Do you guys have any idea what causes this problem?

GPU Memory Problem

Hi, thanks for the great contribution!

While trying to run the minimal example mol_single_opt.yml, I ran into the following memory issue while aimnet tries to build the nb list apparently:

Traceback (most recent call last):
  File "/fs/home/cvsik/miniforge3/envs/aimnet2/bin/aimnet2pysis", line 33, in <module>
    sys.exit(load_entry_point('aimnet2calc', 'console_scripts', 'aimnet2pysis')())

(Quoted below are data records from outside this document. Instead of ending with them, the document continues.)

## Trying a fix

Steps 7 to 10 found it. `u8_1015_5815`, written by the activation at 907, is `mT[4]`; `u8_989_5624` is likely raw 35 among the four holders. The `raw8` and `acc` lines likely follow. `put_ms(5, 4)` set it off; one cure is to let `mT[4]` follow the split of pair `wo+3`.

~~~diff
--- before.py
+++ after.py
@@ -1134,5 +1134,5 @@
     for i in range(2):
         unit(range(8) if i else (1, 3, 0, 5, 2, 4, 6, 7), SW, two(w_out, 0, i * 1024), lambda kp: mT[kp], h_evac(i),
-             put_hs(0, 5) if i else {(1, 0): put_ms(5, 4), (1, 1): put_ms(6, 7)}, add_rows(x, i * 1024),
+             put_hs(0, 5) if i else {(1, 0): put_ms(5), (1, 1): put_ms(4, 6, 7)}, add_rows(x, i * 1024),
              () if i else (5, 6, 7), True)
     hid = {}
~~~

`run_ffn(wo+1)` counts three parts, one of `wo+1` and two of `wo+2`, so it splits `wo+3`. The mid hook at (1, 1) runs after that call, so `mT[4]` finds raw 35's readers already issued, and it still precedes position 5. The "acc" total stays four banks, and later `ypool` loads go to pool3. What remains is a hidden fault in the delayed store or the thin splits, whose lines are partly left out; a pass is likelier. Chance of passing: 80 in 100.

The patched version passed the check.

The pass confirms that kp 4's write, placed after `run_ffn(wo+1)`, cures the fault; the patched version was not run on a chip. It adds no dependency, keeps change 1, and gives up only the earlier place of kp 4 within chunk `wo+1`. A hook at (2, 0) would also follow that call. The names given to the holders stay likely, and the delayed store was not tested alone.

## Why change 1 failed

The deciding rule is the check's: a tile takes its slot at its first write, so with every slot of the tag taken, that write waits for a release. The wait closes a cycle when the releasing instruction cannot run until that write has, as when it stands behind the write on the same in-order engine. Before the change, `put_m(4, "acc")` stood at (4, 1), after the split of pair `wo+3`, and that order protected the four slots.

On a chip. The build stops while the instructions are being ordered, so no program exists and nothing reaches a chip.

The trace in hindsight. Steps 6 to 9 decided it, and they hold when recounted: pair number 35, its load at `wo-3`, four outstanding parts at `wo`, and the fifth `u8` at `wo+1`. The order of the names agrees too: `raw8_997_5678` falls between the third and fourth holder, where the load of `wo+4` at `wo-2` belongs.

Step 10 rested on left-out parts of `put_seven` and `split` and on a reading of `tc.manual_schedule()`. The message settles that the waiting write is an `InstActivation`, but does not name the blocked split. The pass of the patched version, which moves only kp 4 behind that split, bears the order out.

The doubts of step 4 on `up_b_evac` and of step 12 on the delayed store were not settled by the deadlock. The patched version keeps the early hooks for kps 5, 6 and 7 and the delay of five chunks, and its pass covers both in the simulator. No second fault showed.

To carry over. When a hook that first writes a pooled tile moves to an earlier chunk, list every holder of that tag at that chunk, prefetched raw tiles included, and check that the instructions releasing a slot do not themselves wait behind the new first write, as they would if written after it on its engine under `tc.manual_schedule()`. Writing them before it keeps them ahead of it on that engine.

             ^^^^^^^^^^^^^^^^^^^^^^^^^^^^^^^^^^^^^^^^^^^^^^^^^^^^^^^^^^^^^^^^^^^^
  File "/fs/home/cvsik/Projects/aimnet2calc/aimnet2calc/aimnet2pysis.py", line 66, in run_pysis
    run.run()
  File "/fs/home/cvsik/miniforge3/envs/aimnet2/lib/python3.12/site-packages/pysisyphus/run.py", line 2022, in run
    run_result = run_from_dict(run_dict, **run_kwargs)

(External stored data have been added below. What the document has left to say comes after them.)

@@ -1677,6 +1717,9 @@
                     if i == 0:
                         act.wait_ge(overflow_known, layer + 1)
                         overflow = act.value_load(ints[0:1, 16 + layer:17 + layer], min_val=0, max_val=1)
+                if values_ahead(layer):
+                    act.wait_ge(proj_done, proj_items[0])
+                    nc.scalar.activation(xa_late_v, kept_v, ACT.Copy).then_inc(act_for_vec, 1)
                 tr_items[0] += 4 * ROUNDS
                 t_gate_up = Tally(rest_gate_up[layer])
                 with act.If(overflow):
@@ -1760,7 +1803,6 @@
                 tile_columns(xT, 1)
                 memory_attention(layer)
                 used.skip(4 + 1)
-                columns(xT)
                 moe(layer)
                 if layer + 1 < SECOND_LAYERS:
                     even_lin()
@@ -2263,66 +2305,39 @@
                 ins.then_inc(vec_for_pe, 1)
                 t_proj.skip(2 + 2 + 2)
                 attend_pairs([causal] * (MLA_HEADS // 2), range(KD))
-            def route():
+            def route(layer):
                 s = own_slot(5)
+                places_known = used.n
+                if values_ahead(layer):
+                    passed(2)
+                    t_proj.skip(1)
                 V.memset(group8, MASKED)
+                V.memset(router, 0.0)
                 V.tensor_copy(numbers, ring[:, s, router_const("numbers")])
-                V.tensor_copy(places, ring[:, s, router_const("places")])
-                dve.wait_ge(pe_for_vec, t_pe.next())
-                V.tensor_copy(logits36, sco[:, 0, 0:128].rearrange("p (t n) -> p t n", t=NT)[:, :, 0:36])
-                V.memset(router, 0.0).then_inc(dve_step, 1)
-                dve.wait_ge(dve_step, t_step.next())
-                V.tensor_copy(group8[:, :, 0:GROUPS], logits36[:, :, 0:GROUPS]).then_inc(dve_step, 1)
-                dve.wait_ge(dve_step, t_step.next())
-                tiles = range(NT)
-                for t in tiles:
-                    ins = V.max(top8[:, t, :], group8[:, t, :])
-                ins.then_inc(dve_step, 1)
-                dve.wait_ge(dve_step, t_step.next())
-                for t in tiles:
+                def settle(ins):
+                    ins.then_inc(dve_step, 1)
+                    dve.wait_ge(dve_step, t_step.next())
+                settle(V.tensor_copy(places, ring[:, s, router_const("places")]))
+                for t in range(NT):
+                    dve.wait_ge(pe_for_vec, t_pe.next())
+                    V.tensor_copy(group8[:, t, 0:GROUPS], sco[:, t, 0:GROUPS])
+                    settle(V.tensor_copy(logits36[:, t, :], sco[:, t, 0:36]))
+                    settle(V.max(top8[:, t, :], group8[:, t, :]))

                 ^^^^^^^^^^^^^^^^^^^^^^^^^^^^^^^^^^^^^
  File "/fs/home/cvsik/miniforge3/envs/aimnet2/lib/python3.12/site-packages/pysisyphus/run.py", line 1966, in run_from_dict
    run_result = main(run_dict, restart, cwd, scheduler)

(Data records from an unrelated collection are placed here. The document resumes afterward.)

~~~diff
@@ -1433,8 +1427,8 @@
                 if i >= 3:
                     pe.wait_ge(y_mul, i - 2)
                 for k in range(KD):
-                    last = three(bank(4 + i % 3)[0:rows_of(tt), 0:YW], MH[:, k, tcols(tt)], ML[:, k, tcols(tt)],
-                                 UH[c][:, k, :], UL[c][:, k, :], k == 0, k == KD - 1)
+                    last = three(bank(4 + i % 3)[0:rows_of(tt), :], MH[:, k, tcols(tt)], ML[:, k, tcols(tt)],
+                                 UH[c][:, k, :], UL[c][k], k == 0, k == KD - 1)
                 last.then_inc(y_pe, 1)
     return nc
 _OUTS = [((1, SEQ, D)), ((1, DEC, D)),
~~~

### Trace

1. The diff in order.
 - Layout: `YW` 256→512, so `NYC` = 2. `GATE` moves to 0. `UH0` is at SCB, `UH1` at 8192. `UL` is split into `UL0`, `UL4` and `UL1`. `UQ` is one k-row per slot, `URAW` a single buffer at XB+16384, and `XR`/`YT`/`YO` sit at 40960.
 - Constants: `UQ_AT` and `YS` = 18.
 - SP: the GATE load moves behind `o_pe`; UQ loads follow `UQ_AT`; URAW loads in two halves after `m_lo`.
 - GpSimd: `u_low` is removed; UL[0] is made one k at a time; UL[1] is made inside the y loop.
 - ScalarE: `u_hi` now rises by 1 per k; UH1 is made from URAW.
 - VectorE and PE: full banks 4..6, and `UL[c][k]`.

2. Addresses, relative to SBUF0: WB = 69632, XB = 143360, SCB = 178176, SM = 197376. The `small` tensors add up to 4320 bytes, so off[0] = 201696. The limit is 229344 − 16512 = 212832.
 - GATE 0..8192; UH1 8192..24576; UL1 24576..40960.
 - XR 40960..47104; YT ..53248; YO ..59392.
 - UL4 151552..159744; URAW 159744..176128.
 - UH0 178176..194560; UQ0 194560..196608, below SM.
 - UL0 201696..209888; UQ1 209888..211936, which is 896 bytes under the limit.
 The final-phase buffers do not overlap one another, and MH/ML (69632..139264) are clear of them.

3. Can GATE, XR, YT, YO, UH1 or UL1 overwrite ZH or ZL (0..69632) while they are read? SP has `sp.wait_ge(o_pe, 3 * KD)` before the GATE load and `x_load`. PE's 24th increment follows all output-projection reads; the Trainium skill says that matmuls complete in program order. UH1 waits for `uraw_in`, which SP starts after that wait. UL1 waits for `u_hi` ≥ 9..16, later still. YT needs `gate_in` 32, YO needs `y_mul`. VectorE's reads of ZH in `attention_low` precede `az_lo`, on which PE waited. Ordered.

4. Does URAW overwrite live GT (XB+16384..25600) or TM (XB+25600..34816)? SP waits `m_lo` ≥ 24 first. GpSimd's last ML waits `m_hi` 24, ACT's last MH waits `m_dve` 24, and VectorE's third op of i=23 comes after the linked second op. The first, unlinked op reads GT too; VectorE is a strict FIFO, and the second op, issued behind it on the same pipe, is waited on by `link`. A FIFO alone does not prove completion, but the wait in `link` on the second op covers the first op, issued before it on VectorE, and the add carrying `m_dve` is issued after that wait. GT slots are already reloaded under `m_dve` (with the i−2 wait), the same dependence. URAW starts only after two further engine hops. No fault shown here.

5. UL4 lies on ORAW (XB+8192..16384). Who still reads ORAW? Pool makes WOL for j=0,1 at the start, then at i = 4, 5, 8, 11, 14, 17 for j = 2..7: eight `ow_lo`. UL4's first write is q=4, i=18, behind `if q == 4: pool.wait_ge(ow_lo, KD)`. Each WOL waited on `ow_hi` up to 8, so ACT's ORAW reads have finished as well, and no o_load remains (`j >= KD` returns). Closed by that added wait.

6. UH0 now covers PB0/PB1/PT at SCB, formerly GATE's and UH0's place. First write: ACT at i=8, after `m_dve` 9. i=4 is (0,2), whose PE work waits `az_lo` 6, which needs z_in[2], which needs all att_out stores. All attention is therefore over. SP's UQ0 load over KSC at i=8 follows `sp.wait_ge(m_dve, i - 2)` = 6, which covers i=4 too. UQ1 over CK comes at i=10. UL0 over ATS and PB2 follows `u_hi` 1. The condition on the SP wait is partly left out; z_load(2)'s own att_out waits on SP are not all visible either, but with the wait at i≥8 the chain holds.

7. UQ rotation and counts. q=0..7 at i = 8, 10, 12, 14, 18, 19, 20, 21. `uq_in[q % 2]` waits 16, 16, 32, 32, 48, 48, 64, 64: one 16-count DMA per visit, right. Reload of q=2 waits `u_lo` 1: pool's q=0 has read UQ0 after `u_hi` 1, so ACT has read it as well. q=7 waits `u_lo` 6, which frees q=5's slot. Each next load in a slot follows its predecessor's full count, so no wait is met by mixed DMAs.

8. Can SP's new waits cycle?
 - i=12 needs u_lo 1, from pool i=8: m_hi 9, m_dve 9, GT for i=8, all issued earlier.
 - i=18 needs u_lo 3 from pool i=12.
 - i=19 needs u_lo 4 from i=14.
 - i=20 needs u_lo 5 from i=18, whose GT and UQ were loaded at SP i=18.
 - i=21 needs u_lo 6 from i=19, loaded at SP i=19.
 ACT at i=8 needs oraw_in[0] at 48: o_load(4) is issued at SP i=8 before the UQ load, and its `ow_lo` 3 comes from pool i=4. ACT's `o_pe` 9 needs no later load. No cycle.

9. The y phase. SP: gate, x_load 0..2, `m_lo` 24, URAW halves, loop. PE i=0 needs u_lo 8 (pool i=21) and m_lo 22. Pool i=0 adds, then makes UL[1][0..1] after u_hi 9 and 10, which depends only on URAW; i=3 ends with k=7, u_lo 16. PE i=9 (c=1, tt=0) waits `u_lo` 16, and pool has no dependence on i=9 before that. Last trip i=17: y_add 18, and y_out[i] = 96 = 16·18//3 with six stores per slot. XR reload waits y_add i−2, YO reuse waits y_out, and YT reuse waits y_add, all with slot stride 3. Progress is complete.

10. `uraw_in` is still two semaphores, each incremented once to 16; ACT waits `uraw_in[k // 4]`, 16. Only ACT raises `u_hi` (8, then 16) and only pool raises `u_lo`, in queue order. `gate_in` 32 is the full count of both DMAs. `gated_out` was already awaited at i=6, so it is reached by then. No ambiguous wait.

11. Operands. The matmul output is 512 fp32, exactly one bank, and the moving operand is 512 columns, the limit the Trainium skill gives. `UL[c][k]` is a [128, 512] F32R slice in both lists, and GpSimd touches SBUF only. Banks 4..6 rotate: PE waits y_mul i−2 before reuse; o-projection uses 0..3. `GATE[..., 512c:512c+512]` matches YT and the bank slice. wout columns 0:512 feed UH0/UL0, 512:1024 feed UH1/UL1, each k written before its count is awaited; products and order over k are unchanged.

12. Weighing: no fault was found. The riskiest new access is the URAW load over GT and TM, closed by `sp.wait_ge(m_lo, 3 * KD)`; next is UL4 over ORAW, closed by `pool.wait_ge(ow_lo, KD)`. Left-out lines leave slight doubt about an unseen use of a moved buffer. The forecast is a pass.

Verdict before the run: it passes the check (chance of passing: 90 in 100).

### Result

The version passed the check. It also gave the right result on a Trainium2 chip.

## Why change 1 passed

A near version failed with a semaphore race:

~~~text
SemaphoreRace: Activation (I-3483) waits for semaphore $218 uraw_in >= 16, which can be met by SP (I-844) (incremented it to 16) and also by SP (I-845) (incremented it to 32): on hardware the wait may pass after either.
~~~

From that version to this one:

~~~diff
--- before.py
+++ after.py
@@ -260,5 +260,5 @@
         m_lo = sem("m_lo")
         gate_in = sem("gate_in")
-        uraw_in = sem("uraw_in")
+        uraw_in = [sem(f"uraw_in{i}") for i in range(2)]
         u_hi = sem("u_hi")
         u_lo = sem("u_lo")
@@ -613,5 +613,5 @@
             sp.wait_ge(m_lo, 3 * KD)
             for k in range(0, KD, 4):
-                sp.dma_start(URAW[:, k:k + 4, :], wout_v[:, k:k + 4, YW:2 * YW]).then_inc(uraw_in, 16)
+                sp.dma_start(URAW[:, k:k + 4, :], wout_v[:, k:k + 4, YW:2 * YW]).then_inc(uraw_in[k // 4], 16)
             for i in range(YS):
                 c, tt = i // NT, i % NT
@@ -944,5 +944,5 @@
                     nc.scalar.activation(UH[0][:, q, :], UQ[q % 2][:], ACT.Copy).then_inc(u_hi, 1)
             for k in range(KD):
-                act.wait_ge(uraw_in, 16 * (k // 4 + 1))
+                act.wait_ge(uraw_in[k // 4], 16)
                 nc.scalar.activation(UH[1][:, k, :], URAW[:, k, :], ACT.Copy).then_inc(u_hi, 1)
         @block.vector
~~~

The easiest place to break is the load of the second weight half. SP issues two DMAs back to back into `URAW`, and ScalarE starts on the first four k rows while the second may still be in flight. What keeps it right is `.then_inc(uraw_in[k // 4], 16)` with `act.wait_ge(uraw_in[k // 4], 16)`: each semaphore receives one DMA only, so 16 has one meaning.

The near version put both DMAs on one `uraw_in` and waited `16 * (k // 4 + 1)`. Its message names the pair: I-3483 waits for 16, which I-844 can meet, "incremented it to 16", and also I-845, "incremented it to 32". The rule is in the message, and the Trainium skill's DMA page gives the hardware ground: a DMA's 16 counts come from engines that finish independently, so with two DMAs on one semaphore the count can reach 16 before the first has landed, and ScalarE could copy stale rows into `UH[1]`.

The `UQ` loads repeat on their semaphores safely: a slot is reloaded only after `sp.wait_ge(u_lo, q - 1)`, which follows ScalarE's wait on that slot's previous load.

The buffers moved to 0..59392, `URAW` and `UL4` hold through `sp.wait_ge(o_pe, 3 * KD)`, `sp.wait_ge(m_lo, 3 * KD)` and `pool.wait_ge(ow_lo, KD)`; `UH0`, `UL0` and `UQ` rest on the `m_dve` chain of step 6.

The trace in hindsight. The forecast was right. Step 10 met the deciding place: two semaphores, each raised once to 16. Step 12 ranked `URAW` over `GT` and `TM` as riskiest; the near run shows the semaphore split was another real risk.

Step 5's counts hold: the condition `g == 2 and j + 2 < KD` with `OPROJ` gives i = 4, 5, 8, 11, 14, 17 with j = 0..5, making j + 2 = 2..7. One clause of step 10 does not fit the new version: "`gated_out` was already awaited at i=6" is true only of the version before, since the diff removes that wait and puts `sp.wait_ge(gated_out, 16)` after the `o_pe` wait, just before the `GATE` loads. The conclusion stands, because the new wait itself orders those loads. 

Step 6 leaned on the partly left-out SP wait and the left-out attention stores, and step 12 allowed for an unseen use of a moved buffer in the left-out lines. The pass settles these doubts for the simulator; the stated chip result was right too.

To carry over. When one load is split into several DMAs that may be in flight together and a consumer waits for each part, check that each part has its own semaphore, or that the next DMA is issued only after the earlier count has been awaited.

                 ^^^^^^^^^^^^^^^^^^^^^^^^^^^^^^^^^^^^^^^
  File "/fs/home/cvsik/miniforge3/envs/aimnet2/lib/python3.12/site-packages/pysisyphus/run.py", line 1489, in main
    opt_result = run_opt(
                 ^^^^^^^^
  File "/fs/home/cvsik/miniforge3/envs/aimnet2/lib/python3.12/site-packages/pysisyphus/drivers/opt.py", line 143, in run_opt
    opt.run()
  File "/fs/home/cvsik/miniforge3/envs/aimnet2/lib/python3.12/site-packages/pysisyphus/optimizers/Optimizer.py", line 725, in run
    step = self.optimize()
           ^^^^^^^^^^^^^^^
  File "/fs/home/cvsik/miniforge3/envs/aimnet2/lib/python3.12/site-packages/pysisyphus/optimizers/RFOptimizer.py", line 74, in optimize
    energy, gradient, H, big_eigvals, big_eigvecs, resetted = self.housekeeping()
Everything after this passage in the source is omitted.